= Annie Quayle Townend =

New Zealand property owner

Anne Quayle Townend (née Moore; c. 1845–1914) was a New Zealand heiress and philanthropist.

== Biography ==
Townend's birthplace and date have been recorded as Sydney around 1845 and elsewhere as Tasmania in 1843. Her parents were George Moore and Anne Kermode; Kermode's parents owned the large sheep run that Moore worked on (Mona Vale, Tasmania) and there was speculation that Moore married her for access to the family wealth. The couple had four children together, however the marriage ended and in 1853 Moore emigrated to New Zealand alone, purchasing what would become Glenmark Estate in the Waipara Valley, North Canterbury, with funds from his ex-wife's family.

Townend was sent to be raised in her father's homeland of Isle of Man. When she was 19 years old she joined her father in New Zealand, living in a large mansion on the Glenmark property. The property was destroyed by fire in 1891 and Townend and her father moved to Christchurch. By this time her father's health was failing and he was losing his eyesight. He passed his business interests to Townend and gave her his power of attorney.

On her father's death in 1905, Townend was the sole benefactor of his estate, and inherited both property and funds. She bought the Karewa homestead and property in Fendalton Road from the Waymouth family, and renamed it Mona Vale after her childhood home in Tasmania. She had a gatehouse built at the property in a similar style to the mansion at Glenmark, increased the size of the property by nine acres, extended the landscaping and added to the variety of trees and plants. After the New Zealand International Exhibition, held in Hagley Park, finished in 1907, she purchased the exhibition's fernery including its plants and had it reassembled in the grounds. She also added a bath-house to the property. The property remains a heritage attraction in Christchurch.

Townend donated land from the former Glenmark Estate to the Waipara community and funded the construction of St Paul's Church, a 12-room vicarage, and space for a cemetery in memory of her late father. The church was opened in 1907.

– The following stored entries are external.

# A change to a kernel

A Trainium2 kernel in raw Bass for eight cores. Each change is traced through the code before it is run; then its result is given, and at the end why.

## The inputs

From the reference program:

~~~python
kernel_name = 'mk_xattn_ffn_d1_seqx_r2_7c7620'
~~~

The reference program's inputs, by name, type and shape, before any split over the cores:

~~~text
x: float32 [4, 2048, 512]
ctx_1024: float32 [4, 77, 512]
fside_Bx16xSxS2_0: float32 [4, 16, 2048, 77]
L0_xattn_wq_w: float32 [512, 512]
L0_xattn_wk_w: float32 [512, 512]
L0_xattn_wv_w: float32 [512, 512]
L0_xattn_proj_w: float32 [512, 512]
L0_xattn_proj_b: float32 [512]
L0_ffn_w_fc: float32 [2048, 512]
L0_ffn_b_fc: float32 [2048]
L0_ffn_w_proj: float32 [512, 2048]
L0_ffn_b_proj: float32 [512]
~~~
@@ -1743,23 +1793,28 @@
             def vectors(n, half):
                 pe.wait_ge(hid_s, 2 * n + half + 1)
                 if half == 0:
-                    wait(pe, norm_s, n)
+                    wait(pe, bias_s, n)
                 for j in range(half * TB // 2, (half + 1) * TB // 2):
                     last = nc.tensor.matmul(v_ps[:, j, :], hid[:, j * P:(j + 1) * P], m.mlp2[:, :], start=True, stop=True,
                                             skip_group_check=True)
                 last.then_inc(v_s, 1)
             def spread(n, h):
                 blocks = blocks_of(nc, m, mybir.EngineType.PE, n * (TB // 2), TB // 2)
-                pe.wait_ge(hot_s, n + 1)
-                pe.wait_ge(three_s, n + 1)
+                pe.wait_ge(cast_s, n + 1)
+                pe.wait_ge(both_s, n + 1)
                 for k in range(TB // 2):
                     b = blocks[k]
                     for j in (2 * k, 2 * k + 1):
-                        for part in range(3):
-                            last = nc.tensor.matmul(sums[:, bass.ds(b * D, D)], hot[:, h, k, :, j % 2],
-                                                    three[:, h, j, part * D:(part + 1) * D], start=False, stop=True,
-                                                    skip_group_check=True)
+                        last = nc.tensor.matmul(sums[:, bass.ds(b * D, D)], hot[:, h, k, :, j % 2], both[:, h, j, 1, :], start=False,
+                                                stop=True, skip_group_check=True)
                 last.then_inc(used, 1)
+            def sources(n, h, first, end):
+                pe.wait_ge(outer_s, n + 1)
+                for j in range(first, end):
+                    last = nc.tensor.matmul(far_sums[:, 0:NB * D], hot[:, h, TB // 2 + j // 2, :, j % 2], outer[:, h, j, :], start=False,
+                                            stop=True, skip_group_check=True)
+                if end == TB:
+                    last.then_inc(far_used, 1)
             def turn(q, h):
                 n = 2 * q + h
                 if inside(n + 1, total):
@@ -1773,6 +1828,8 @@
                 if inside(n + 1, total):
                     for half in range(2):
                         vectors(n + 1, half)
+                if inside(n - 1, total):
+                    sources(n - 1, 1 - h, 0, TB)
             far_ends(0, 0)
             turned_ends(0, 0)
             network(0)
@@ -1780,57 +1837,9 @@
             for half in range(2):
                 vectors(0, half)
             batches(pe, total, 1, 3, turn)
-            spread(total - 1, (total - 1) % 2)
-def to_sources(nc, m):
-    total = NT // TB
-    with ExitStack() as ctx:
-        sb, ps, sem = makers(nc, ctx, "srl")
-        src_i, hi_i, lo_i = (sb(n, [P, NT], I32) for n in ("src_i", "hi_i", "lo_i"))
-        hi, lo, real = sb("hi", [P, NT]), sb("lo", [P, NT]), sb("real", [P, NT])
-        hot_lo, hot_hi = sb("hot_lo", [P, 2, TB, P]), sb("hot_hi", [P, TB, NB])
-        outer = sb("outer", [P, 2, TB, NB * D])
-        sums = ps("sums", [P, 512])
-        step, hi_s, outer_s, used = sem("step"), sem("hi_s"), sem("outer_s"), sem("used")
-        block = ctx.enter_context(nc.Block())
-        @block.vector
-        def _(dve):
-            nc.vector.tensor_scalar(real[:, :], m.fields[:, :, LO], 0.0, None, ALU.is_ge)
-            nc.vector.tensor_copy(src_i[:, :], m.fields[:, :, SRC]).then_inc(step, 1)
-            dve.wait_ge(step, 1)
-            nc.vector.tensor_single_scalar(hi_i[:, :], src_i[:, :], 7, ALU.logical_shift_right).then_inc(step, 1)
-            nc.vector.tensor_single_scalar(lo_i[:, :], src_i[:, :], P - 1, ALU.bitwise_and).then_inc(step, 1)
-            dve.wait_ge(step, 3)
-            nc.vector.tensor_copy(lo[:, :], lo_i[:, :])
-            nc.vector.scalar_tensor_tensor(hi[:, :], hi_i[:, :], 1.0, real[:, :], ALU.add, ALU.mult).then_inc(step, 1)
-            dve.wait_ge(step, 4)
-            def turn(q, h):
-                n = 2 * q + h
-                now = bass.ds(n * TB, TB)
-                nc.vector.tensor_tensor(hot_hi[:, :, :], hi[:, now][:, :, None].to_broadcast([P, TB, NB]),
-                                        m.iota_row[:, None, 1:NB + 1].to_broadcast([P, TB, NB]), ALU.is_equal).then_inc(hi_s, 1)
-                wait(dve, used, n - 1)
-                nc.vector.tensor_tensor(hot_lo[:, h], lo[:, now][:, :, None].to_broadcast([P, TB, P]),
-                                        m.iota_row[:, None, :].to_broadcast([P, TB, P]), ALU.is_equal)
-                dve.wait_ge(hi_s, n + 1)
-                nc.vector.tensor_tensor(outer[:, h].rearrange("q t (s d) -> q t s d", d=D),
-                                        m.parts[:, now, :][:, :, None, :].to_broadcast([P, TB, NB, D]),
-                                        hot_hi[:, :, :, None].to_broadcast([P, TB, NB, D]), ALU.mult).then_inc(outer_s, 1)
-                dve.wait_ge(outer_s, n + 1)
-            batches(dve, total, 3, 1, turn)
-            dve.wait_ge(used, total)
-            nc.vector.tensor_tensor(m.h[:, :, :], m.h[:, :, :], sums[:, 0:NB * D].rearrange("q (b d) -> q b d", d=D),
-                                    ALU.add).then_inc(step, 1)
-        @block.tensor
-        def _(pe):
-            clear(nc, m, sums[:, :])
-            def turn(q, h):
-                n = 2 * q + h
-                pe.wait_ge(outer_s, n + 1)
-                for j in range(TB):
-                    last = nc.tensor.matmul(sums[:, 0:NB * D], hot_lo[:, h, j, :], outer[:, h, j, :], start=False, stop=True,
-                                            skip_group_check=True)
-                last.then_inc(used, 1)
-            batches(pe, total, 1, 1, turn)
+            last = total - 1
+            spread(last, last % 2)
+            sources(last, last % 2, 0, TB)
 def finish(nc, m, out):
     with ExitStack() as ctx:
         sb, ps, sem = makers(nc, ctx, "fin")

For herself, Townend built a house in Sumner. She lived there for a time before having the house moved by traction engine to Macmillan Avenue in the Cashmere Hills, where she renamed it Glenhome. She died of a stroke at Glenhome in 1914 and is buried at St Peter's Church in Riccarton beside her father. In her will she left gifts to servants, family members and charities including the Salvation Army, Barnardo's and Nurse Maude. She also bequeathed an orchid and begonia glasshouse to the Christchurch Botanic Gardens; it had previously stood in the grounds of Holly Lea, a Christchurch homestead.

== Personal life ==
On 15 September 1900, unbeknownst to her ailing father, she married Dr. Joseph Henry Townend, (1847–1902), a prominent Christchurch physician and widower, at St Barnabas Church, Christchurch. Her stepdaughter Nina (from Townend's first marriage) had married James Ogilvie-Grant, 11th Earl of Seafield in 1898; they were the parents of Nina Ogilvie-Grant, 12th Countess of Seafield.